В дочери своей Анна Борисовна души не чаяла. Наверное, потому, что вся любовь, которая была ей отмеряна, досталась одной Саше. Любила её так, что в груди болело. Корила себя, что не получалось проводить с ней больше времени. Это чувство вины всегда саднило, как незаживающая ранка. Потому Анна Борисовна старалась ни в чём ей не отказывать. Хотела, чтобы у дочери было всё самое лучшее. Она бы с радостью покупала ей самые дорогие наряды, самые модные гаджеты, ну, в общем, всё то, что так ценит современная молодёжь, лишь бы Саша была счастлива.

Но Саша выросла тихой, застенчивой птичкой и ничего почти не просила. К одежде относилась, как и мать, равнодушно. Анна Борисовна сама ей предлагала:

– Саш, давай поедем купим тебе какое-нибудь шикарное платье, туфли, ну или что сейчас модно?

– Зачем? – пожимала плечами дочь. – Ну, куда я это надену?

Саша действительно дни напролёт сидела дома. Ну вот только на занятия ходила. А так – запоем читала книги, писала свои картины и больше ничего не хотела.

 

***

Раньше, когда Саше было лет четырнадцать-пятнадцать, Анна Борисовна только радовалась, глядя на её одноклассниц и бывших подружек, что её девочка такая скромная – не красится, не гуляет с мальчиками, не бегает на дискотеки. Всему своё время, считала она. Пусть отучится сначала, а там уж…

Но вот дочери почти двадцать, а она всё такая же затворница. На молодых людей совсем не смотрит. Да и подруг совсем не осталось – им с Сашей скучно, ей – с ними.

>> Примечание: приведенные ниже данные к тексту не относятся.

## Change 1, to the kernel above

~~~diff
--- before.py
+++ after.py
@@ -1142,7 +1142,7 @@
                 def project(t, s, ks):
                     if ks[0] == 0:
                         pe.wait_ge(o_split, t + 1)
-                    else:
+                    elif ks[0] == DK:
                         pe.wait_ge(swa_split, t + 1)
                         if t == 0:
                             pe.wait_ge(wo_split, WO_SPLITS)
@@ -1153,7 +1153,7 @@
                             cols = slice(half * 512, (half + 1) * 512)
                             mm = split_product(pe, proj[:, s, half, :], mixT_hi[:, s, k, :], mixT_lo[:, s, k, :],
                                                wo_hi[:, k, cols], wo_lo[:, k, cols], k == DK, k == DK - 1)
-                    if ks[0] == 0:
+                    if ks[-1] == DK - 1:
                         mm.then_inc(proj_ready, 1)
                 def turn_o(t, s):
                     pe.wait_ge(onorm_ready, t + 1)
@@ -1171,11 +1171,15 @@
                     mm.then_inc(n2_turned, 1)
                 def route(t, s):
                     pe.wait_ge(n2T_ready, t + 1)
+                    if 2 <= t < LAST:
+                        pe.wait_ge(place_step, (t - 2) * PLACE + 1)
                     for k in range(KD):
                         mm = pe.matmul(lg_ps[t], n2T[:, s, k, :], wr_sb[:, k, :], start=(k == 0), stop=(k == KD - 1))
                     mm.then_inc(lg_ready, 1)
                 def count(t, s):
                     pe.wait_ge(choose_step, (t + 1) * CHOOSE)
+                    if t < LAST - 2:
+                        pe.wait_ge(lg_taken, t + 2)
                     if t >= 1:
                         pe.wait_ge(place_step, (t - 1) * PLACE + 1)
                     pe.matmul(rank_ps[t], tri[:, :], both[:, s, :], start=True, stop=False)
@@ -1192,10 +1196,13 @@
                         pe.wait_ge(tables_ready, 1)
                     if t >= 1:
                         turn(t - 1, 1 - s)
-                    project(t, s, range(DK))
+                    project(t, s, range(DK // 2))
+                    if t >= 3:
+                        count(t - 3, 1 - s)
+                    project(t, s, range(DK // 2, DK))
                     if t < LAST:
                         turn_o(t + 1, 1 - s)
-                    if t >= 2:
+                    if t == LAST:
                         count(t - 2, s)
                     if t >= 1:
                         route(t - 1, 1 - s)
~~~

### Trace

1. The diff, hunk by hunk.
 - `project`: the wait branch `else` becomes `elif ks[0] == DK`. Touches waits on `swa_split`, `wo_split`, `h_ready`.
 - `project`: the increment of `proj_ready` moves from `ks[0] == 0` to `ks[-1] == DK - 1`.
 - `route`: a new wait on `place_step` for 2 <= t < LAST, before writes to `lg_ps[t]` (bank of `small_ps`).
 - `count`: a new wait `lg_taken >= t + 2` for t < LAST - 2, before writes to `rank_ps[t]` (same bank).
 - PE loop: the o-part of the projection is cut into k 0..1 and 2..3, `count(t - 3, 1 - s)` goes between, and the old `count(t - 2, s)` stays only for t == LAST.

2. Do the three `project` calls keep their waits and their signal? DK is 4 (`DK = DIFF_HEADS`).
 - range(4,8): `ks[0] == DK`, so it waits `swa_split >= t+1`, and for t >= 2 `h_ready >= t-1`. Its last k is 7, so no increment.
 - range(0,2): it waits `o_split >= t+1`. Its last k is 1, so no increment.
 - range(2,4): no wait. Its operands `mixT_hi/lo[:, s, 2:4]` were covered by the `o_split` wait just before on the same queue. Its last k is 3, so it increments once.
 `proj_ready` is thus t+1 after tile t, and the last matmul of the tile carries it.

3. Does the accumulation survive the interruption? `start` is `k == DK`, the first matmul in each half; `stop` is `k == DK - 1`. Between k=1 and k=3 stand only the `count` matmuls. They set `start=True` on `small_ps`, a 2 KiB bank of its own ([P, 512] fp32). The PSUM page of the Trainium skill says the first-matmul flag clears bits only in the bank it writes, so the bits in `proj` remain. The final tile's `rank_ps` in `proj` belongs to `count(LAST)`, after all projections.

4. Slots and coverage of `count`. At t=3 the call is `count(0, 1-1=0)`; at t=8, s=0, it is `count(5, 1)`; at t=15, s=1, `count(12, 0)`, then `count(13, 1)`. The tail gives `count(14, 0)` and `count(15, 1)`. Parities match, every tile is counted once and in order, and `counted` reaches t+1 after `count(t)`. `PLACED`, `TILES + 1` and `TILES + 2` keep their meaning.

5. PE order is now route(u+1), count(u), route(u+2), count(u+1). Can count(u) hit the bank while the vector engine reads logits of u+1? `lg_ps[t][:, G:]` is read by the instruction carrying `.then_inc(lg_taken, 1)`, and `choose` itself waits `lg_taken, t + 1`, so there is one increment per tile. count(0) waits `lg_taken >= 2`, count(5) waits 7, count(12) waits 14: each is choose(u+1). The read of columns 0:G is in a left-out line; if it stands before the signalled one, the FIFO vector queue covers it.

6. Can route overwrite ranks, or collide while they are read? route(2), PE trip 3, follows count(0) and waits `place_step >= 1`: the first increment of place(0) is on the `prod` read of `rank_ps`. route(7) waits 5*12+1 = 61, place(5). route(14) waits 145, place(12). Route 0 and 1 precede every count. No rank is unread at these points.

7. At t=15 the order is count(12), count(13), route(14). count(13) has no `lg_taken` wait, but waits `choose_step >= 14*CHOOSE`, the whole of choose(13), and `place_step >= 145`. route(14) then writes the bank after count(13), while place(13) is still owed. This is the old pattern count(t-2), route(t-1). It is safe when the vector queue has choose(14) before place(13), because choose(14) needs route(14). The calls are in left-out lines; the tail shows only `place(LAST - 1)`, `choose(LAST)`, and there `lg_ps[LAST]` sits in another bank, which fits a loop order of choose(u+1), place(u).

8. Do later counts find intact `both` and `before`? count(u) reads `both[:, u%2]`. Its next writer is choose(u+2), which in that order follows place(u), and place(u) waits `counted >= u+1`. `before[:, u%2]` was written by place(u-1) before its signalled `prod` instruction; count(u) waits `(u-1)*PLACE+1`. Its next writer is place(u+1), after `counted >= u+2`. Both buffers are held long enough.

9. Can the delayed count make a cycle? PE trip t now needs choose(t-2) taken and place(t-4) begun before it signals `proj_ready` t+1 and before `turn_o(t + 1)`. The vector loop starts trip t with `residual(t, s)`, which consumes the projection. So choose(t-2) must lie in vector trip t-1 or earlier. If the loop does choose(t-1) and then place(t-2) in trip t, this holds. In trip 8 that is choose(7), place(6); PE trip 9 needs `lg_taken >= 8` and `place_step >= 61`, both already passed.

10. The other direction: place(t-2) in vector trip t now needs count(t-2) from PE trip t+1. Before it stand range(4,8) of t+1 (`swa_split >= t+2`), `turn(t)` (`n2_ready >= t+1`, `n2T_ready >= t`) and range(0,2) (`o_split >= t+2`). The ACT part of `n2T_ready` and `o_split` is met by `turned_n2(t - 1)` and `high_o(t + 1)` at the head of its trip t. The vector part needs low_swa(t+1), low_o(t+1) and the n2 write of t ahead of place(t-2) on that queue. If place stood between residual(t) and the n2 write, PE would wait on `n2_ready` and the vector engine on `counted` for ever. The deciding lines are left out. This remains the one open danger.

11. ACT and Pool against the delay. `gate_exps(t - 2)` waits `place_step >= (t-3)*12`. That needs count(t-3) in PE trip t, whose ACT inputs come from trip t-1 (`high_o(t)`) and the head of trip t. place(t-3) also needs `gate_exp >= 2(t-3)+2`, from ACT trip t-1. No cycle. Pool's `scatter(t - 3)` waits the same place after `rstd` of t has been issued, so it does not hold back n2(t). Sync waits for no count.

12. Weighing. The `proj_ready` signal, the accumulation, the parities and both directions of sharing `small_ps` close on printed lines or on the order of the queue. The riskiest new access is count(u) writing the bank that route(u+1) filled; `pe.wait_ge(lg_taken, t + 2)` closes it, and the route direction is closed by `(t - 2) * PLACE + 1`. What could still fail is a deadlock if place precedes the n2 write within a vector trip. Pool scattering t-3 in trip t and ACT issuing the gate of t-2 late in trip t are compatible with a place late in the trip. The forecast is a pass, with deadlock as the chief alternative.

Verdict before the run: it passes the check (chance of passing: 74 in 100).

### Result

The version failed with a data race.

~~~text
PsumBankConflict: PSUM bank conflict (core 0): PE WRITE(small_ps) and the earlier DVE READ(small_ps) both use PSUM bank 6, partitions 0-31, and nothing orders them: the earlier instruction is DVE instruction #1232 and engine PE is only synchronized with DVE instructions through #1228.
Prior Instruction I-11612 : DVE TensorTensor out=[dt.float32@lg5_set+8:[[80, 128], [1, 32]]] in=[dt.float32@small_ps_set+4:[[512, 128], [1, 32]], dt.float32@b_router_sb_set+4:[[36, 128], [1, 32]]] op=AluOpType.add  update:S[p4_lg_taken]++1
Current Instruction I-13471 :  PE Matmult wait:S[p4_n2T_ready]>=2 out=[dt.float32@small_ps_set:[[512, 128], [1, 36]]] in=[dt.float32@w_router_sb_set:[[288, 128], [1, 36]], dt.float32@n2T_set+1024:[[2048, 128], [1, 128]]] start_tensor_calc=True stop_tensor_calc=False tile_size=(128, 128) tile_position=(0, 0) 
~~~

Анна Борисовна видела, что дочь идёт по её стопам, но теперь это почему-то расстраивало. Хотелось для неё самого обыкновенного женского счастья, любви, семейного очага, детишек. Ну и себе внуков хотелось, конечно же. Ведь иначе её девочку ждёт такое же одиночество. Это сейчас они есть друг у друга, а потом что? Она ведь не вечная и страшно даже представить, что её хрупкая Саша останется совсем одна.

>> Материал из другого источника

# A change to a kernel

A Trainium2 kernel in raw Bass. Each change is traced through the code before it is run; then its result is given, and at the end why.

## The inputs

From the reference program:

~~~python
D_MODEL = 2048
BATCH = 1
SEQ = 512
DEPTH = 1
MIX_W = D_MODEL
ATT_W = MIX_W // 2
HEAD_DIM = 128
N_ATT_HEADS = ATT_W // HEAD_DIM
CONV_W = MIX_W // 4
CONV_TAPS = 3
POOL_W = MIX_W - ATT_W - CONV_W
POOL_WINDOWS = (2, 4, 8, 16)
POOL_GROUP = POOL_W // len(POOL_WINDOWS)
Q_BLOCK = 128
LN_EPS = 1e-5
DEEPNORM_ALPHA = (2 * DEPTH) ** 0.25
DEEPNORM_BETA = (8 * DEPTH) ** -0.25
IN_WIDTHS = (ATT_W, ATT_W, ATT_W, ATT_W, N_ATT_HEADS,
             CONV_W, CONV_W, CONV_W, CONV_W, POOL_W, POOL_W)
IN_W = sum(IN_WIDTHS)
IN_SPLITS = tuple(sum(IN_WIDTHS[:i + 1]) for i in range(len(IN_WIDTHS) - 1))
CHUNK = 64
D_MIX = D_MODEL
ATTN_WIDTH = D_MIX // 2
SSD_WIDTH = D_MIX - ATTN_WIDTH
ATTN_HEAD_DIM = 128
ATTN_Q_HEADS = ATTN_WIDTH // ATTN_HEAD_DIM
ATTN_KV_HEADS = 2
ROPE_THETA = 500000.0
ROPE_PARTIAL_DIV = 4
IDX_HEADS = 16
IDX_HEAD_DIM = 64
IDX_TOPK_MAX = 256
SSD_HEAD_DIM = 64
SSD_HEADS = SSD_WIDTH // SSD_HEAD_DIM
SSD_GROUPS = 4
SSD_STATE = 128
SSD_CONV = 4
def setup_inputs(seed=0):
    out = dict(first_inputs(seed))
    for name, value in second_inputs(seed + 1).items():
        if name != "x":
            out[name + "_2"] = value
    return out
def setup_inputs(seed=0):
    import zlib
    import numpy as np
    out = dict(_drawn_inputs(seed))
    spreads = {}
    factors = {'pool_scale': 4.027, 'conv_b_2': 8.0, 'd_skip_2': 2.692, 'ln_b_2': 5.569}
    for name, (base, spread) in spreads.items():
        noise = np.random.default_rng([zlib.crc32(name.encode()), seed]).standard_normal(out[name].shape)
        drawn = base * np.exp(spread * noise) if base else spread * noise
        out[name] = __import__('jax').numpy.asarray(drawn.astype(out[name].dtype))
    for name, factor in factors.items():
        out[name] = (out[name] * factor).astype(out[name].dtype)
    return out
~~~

Да, парни сейчас пошли такие, что смотреть не на кого. Но не все ведь. Даже по её строгим меркам среди студентов попадались неплохие. Пусть невзрачные, неказистые, пусть звёзд с неба не хватают и ездят на трамваях, но из таких чаще всего и получаются надёжные мужья.

Саша, конечно, говорит, что никто ей не нужен, всё такое ей неинтересно, но Анна Борисовна знала – рано или поздно природа возьмёт своё, с природой не поспоришь. И для такой, как Саша, для такой, какой она сама была в юности – наивной, неискушённой, ни разу прежде не влюблявшейся, – внезапная страсть может стать трагедией. Так что… уж лучше бы она гуляла в старших классах с подружками, с мальчишками, бегала бы в кино, ходила на школьные дискотеки.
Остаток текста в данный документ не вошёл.